**What you need to do**
Nothing outside the range is wanted. Repeat exactly the lines below from the one with "bank[2 * batch" through the one with "add_fetched(1, i)".

+===+

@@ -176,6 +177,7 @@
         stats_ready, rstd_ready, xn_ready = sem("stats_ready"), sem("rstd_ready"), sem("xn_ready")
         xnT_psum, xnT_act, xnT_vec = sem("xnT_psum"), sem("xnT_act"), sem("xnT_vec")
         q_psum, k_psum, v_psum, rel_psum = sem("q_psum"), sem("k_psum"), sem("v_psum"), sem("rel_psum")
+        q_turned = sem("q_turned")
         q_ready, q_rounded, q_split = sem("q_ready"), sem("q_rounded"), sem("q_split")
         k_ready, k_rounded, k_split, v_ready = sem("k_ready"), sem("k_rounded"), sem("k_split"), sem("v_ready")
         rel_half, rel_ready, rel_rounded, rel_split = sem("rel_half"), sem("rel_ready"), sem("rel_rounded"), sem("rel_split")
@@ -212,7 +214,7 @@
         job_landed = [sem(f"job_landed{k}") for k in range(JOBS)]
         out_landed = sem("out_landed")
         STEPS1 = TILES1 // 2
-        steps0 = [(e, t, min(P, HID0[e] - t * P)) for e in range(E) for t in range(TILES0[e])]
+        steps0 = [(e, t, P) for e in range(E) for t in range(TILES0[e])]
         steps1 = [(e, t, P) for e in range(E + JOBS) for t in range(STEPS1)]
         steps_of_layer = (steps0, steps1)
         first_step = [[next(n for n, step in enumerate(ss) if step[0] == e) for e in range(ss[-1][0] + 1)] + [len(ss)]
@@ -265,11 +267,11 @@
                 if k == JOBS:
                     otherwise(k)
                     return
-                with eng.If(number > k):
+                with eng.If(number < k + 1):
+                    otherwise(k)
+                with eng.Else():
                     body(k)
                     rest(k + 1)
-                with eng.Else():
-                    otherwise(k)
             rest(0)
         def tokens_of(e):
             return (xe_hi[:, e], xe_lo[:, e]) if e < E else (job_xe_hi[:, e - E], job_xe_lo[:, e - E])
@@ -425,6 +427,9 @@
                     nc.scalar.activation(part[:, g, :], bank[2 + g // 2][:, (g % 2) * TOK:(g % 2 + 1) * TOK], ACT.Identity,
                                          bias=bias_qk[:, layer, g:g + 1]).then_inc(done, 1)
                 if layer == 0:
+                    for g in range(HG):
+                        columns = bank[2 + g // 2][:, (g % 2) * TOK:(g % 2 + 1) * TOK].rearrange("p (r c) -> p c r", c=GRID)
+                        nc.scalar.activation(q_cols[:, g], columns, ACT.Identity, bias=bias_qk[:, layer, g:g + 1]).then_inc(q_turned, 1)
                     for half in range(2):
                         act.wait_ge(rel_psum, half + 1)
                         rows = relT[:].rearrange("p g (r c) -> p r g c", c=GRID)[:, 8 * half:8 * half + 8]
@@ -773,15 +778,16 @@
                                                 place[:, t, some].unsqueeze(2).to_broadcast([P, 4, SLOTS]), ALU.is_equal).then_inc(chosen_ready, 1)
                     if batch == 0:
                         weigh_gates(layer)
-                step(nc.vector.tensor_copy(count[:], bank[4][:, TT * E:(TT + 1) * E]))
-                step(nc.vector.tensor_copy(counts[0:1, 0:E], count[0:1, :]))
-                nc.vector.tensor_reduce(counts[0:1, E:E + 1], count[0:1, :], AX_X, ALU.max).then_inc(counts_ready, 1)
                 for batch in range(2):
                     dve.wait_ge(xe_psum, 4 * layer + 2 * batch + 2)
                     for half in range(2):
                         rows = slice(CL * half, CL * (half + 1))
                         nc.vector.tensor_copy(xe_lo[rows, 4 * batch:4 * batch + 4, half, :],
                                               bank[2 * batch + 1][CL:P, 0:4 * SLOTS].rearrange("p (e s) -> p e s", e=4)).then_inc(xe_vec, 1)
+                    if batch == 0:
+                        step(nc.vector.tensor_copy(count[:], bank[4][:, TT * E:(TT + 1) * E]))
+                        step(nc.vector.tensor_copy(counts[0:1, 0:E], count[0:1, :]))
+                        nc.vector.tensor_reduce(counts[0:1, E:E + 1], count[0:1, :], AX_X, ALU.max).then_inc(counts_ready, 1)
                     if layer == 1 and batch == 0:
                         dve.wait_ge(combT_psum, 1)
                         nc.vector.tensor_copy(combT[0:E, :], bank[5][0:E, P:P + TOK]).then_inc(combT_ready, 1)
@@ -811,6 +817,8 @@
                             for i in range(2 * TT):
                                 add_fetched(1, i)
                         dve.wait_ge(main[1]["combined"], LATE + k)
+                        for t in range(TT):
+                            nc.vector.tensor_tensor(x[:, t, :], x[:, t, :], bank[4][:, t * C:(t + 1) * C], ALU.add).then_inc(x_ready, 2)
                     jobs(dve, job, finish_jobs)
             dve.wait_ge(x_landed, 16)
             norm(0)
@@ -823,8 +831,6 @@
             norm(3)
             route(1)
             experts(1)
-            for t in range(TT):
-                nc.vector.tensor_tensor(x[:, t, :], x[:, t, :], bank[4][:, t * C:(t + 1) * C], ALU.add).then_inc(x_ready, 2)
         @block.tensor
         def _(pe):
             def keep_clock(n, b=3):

+===+

**Answer section**
                                               bank[2 * batch + 1][CL:P, 0:4 * SLOTS].rearrange("p (e s) -> p e s", e=4)).then_inc(xe_vec, 1)
+                    if batch == 0:
+                        step(nc.vector.tensor_copy(count[:], bank[4][:, TT * E:(TT + 1) * E]))
+                        step(nc.vector.tensor_copy(counts[0:1, 0:E], count[0:1, :]))
+                        nc.vector.tensor_reduce(counts[0:1, E:E + 1], count[0:1, :], AX_X, ALU.max).then_inc(counts_ready, 1)
                     if layer == 1 and batch == 0:
                         dve.wait_ge(combT_psum, 1)
                         nc.vector.tensor_copy(combT[0:E, :], bank[5][0:E, P:P + TOK]).then_inc(combT_ready, 1)
@@ -811,6 +817,8 @@
                             for i in range(2 * TT):
                                 add_fetched(1, i)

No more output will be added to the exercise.